The availability of such protection is required by the WTO Agreement on Trade-Related Aspects of Intellectual Property Rights (TRIPS Agreement), in which GIs for wines and spirits are singled out for more protection than other goods.

GIs, often in the form of appellations of origin, have long been significant in the wine trade, in particular, and among the 9,500 origin brands that are estimated to be in use globally, 2,535 are used for wines. Within the European Union, a prime user of GIs, of the 3,500 GIs registered at the EU level, 1,627 are for wines.

Not all GI products are equally successful, but a 2021 study on the EU experience shows that the average value premium rate (i.e., the volume-weighted price premium for GI products compared to non-GI products) across all EU GI products was 2.07 in 2017. This indicates that the sales value of GI products was on average 2.07 times higher than that of comparable non-GI products.

GIs for wines are even more successful, commanding a value premium rate of 2.85 across all EU wine GIs, up from 2.72 in 2010. And in wine export markets for wine originating in the European Union, the value of wine GIs rises even higher.
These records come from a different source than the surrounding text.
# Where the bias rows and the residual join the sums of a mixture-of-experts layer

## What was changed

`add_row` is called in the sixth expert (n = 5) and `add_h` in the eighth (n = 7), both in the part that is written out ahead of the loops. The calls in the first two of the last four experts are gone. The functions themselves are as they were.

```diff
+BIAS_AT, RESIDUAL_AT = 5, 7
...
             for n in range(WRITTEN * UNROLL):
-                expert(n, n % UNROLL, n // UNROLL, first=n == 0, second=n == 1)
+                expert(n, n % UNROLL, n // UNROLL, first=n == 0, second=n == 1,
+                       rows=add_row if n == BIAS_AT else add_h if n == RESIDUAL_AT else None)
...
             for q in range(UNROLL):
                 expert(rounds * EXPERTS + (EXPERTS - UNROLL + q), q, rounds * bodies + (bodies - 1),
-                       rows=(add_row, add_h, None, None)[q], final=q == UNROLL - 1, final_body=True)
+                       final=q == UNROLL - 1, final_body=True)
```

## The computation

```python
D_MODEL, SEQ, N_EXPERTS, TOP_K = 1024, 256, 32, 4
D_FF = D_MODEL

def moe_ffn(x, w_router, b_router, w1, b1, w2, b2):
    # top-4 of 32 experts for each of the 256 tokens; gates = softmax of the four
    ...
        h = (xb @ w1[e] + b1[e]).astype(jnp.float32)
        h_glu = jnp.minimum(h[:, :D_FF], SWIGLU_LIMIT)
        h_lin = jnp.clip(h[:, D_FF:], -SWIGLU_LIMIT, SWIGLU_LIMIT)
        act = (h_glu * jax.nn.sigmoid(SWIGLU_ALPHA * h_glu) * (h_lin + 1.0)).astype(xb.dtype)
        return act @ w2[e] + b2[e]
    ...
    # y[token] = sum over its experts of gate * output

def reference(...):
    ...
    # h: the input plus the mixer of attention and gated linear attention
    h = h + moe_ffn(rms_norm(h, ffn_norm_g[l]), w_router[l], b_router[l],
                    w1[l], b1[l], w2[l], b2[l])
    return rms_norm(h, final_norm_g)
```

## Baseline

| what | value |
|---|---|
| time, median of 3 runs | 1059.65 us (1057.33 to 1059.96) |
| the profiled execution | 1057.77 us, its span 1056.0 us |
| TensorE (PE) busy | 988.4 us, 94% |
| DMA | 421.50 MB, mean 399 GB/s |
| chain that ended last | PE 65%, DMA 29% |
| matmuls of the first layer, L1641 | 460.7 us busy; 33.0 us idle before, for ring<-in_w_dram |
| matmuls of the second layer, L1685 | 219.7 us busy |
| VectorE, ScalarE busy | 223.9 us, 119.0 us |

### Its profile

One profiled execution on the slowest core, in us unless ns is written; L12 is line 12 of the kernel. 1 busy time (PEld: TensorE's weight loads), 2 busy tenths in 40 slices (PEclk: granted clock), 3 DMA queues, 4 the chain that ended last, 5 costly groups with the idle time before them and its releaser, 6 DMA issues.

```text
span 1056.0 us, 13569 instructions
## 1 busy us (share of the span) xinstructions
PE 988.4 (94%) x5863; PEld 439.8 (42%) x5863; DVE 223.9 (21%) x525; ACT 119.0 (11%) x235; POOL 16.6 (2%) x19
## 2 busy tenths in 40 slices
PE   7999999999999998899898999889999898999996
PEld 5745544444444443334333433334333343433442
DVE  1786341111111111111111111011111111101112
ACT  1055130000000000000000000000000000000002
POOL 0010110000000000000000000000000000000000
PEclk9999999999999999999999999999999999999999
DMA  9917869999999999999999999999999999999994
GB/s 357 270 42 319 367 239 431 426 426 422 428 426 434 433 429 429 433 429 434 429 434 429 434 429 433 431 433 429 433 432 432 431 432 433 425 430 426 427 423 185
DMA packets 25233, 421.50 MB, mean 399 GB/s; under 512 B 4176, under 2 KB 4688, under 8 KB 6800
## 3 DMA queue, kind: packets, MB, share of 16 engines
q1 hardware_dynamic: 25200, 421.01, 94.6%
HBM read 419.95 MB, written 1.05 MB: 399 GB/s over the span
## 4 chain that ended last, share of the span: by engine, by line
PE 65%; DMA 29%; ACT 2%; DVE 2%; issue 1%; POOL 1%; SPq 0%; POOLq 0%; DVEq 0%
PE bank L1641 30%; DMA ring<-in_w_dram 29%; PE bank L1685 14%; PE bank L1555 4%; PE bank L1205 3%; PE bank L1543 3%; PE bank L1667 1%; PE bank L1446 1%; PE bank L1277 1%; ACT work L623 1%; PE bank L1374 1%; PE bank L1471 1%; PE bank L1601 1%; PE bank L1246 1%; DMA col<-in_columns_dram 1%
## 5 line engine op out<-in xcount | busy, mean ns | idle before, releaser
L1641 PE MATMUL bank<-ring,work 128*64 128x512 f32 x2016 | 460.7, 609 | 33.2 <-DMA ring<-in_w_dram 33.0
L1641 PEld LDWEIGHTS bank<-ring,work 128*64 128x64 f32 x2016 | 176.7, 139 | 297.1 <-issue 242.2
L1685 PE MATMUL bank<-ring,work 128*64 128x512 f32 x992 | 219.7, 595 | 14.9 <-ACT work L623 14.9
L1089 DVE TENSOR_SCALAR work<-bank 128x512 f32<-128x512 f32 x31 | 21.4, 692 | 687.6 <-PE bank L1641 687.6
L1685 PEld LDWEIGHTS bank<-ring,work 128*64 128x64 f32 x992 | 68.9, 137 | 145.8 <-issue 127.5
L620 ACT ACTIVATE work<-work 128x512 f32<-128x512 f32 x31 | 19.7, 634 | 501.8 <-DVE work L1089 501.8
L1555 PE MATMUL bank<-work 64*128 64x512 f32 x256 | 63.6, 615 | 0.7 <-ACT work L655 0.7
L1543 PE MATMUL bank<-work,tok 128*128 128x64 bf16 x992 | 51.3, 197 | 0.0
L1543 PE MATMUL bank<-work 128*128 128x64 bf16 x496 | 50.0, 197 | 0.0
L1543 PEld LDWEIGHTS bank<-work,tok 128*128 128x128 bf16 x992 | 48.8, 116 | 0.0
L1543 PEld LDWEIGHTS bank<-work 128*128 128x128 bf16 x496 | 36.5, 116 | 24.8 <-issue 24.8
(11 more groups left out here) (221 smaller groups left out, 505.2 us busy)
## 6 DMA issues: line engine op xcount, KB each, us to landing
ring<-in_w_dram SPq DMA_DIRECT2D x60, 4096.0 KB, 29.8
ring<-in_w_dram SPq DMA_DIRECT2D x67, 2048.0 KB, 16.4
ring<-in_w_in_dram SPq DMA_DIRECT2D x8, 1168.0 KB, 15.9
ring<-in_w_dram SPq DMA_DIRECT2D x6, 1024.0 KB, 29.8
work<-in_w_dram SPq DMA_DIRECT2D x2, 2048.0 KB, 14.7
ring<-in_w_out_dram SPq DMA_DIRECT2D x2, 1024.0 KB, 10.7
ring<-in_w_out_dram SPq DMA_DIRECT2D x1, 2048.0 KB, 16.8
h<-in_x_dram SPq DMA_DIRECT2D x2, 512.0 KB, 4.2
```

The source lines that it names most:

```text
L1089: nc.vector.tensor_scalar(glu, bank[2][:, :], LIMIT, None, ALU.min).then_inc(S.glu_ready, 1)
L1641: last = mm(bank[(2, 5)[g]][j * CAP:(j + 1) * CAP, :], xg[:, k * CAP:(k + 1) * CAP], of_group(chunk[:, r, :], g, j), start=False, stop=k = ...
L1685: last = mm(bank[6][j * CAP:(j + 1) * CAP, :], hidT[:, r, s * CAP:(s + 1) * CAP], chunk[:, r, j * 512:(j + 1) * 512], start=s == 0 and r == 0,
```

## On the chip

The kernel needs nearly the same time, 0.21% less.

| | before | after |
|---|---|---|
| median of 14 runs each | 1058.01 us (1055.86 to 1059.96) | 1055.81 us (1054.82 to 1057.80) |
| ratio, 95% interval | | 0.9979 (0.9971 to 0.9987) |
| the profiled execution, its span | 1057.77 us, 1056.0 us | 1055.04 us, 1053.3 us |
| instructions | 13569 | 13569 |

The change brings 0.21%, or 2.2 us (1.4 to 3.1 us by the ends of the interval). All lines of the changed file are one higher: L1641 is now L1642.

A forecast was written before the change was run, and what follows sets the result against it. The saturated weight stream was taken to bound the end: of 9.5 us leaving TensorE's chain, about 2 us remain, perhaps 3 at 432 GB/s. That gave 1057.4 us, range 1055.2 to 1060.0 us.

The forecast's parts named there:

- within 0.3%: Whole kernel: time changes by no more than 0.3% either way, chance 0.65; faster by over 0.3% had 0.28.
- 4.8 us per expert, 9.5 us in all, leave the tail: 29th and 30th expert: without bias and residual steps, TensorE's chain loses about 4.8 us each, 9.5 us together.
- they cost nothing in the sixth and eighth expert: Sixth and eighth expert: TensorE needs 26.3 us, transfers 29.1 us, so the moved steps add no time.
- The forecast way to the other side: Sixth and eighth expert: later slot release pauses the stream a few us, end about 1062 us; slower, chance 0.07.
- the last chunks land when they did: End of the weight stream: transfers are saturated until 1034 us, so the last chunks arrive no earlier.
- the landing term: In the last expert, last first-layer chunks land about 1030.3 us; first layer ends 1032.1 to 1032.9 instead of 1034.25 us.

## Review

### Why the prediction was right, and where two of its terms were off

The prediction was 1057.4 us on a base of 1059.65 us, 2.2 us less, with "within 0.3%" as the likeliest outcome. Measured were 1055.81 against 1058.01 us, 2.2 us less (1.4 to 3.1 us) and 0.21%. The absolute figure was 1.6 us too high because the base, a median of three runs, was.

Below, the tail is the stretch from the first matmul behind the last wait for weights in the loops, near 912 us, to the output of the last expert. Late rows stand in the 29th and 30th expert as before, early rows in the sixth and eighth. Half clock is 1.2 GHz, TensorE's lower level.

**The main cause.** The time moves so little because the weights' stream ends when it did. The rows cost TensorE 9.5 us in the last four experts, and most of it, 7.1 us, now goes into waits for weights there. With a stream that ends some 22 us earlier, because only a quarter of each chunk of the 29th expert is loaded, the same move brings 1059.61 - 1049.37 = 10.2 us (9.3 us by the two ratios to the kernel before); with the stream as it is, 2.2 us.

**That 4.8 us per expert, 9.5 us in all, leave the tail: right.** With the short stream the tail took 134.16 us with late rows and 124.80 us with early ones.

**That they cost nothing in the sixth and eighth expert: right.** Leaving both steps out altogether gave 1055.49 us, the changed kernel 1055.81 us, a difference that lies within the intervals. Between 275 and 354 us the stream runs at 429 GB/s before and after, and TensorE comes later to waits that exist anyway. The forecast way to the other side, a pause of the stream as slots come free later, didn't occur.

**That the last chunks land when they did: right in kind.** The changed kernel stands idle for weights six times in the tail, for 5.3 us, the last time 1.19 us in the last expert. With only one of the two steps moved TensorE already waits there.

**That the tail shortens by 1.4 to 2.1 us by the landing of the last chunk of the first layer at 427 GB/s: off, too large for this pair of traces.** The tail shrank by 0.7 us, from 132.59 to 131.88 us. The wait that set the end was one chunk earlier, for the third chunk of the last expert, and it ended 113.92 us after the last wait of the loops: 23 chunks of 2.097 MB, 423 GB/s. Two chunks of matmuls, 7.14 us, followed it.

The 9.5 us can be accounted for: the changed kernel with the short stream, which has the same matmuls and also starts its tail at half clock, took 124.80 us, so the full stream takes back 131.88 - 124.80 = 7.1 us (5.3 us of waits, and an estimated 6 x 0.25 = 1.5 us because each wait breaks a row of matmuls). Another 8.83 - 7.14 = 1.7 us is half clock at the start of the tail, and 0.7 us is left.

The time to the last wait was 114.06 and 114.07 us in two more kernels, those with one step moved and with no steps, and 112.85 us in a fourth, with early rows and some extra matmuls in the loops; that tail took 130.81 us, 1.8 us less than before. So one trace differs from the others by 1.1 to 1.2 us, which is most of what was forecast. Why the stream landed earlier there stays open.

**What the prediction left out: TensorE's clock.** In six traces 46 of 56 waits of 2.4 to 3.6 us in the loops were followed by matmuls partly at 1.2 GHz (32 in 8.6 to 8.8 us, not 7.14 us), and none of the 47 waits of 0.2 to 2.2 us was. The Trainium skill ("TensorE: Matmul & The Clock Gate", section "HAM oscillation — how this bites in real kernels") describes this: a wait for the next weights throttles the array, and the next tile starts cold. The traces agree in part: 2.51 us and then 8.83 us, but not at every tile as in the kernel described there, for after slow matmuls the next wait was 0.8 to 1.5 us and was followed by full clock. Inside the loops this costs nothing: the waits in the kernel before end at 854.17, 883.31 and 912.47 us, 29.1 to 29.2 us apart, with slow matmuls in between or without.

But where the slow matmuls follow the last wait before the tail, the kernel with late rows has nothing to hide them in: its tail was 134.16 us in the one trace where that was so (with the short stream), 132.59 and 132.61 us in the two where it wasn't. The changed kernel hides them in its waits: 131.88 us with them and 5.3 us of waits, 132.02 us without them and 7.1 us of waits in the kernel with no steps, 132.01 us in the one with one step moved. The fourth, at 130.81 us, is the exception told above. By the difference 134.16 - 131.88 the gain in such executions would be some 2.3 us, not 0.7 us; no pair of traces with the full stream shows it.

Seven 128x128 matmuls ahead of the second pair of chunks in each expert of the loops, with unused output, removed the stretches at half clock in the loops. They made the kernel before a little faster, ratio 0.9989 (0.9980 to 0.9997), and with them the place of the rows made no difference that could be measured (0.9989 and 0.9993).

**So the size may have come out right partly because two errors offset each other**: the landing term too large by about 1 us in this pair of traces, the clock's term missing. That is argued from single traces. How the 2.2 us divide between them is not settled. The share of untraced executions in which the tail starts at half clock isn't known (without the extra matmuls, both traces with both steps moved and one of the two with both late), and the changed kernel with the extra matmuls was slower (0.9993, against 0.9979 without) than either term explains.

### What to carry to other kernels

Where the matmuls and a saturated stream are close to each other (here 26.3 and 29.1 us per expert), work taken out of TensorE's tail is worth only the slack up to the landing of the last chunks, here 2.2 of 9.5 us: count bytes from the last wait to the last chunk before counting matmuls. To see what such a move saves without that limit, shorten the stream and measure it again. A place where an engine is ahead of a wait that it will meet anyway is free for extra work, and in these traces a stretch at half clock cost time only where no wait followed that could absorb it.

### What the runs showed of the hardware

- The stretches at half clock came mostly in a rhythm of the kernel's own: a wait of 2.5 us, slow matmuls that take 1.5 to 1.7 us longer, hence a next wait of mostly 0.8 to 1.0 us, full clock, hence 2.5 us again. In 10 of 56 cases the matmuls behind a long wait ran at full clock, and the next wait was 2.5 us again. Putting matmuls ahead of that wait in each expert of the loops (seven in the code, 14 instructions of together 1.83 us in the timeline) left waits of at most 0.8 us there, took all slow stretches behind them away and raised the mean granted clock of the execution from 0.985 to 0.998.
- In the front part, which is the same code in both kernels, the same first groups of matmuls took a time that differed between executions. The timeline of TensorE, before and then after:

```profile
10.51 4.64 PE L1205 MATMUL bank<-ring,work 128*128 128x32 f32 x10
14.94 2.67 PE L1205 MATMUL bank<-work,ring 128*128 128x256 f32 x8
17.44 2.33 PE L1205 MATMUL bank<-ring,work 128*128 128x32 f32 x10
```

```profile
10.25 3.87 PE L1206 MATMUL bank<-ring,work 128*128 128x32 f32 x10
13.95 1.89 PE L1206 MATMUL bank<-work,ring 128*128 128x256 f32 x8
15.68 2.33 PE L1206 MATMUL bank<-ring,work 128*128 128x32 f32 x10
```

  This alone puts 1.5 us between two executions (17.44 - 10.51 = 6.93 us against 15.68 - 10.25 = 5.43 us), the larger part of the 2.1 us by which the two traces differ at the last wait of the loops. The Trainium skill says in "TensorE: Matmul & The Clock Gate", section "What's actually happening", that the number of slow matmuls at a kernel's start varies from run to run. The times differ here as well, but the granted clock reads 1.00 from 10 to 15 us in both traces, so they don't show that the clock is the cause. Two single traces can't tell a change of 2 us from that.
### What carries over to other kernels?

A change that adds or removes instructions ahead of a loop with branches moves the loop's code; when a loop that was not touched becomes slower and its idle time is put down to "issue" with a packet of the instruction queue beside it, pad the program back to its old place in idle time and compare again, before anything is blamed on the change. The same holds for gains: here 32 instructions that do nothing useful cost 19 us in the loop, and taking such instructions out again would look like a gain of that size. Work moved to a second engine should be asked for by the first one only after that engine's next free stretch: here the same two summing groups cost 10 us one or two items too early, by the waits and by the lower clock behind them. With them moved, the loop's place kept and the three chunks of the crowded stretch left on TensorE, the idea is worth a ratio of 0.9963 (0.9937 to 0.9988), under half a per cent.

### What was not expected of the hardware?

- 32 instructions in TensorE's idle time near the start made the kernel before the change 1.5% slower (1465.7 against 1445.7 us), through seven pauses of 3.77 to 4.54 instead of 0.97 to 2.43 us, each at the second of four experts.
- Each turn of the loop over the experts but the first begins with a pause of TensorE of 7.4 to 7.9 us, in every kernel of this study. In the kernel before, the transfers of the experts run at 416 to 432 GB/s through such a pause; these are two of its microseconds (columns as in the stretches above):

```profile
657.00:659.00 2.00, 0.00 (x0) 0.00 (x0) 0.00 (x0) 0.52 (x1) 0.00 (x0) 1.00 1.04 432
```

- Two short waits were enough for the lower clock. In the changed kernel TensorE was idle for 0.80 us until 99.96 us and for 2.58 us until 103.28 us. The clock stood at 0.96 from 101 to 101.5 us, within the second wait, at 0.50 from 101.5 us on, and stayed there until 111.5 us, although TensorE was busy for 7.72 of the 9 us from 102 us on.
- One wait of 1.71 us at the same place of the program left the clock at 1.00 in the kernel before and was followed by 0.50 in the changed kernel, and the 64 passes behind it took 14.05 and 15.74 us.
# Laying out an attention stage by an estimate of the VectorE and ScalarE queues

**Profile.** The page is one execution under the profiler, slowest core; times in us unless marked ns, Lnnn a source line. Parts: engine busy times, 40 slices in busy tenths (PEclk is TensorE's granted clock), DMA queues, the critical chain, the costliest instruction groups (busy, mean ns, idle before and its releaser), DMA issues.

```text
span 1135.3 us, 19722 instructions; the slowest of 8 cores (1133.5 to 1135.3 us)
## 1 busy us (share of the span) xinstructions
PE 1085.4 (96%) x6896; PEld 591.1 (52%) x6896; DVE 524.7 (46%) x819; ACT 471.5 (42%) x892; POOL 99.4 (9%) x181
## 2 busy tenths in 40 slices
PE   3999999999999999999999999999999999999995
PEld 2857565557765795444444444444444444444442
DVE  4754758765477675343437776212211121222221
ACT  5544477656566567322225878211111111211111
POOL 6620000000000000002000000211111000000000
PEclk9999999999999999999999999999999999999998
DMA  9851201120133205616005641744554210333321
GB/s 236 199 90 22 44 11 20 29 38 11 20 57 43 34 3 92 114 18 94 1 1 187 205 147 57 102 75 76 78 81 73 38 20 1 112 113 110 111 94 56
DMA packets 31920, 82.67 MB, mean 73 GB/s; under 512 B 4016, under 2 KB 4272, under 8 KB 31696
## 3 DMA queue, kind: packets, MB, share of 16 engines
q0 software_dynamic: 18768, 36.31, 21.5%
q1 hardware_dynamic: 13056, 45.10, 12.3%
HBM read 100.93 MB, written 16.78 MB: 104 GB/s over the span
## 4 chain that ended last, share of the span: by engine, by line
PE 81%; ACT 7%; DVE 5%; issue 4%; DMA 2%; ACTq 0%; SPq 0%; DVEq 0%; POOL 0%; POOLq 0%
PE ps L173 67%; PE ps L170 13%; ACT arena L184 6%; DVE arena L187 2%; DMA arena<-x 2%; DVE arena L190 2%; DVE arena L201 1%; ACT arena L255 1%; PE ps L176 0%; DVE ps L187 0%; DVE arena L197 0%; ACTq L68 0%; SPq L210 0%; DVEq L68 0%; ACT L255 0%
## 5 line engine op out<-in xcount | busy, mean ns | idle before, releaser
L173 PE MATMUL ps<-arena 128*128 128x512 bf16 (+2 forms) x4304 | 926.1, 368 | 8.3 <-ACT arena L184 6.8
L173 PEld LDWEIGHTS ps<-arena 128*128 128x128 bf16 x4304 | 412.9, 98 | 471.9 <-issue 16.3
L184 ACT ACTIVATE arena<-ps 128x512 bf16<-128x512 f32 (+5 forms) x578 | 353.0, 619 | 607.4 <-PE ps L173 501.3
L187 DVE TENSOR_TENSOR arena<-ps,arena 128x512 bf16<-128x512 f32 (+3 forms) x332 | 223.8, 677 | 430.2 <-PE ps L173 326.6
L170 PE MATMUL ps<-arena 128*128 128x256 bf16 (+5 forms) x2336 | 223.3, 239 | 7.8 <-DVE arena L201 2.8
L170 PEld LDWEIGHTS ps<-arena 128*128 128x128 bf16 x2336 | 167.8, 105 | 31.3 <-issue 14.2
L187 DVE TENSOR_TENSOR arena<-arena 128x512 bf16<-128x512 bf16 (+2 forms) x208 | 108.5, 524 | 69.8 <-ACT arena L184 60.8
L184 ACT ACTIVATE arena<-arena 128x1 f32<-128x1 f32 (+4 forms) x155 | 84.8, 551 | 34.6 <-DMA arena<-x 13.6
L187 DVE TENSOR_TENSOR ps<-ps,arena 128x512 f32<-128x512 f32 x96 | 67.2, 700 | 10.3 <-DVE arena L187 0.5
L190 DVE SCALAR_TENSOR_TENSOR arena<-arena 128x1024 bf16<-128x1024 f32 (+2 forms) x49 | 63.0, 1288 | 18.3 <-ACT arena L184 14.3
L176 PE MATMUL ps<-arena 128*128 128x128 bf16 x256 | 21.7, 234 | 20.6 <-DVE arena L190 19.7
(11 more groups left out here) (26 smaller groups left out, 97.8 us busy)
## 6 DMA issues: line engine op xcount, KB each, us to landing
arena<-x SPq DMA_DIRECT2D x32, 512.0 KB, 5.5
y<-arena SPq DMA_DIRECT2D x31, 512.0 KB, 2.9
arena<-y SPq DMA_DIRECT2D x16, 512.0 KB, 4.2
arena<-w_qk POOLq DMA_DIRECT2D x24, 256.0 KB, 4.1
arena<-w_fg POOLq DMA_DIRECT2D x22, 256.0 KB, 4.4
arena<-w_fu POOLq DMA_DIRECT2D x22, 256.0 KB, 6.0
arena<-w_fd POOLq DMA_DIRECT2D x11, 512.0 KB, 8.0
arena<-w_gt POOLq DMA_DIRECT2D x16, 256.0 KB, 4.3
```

France leads the score with a value premium rate of 4.13 (see Figure 10).

European GI products are mostly sold nationally (60 per cent in terms of value and volume) or traded with other EU countries (23 per cent in terms of volume and 20 per cent in terms of value).

However, the most lucrative markets are the growing exports to economies outside the European Union (i.e., extra-EU), (16 per cent in terms of volume and 22 per cent in terms of value) — mostly to the United States, the United Kingdom and Canada — in which the relative value per volume has been highest for the biggest wine exporters, as shown in Figure 11.

Several regional and bilateral agreements, as well as international conventions administered by the World Intellectual Property Organization (WIPO), provide for more elaborate levels of protection than the TRIPS Agreement. However, the TRIPS rules provide the only fully multilateral minimum standard of protection for how wine GIs must be protectable in these export markets.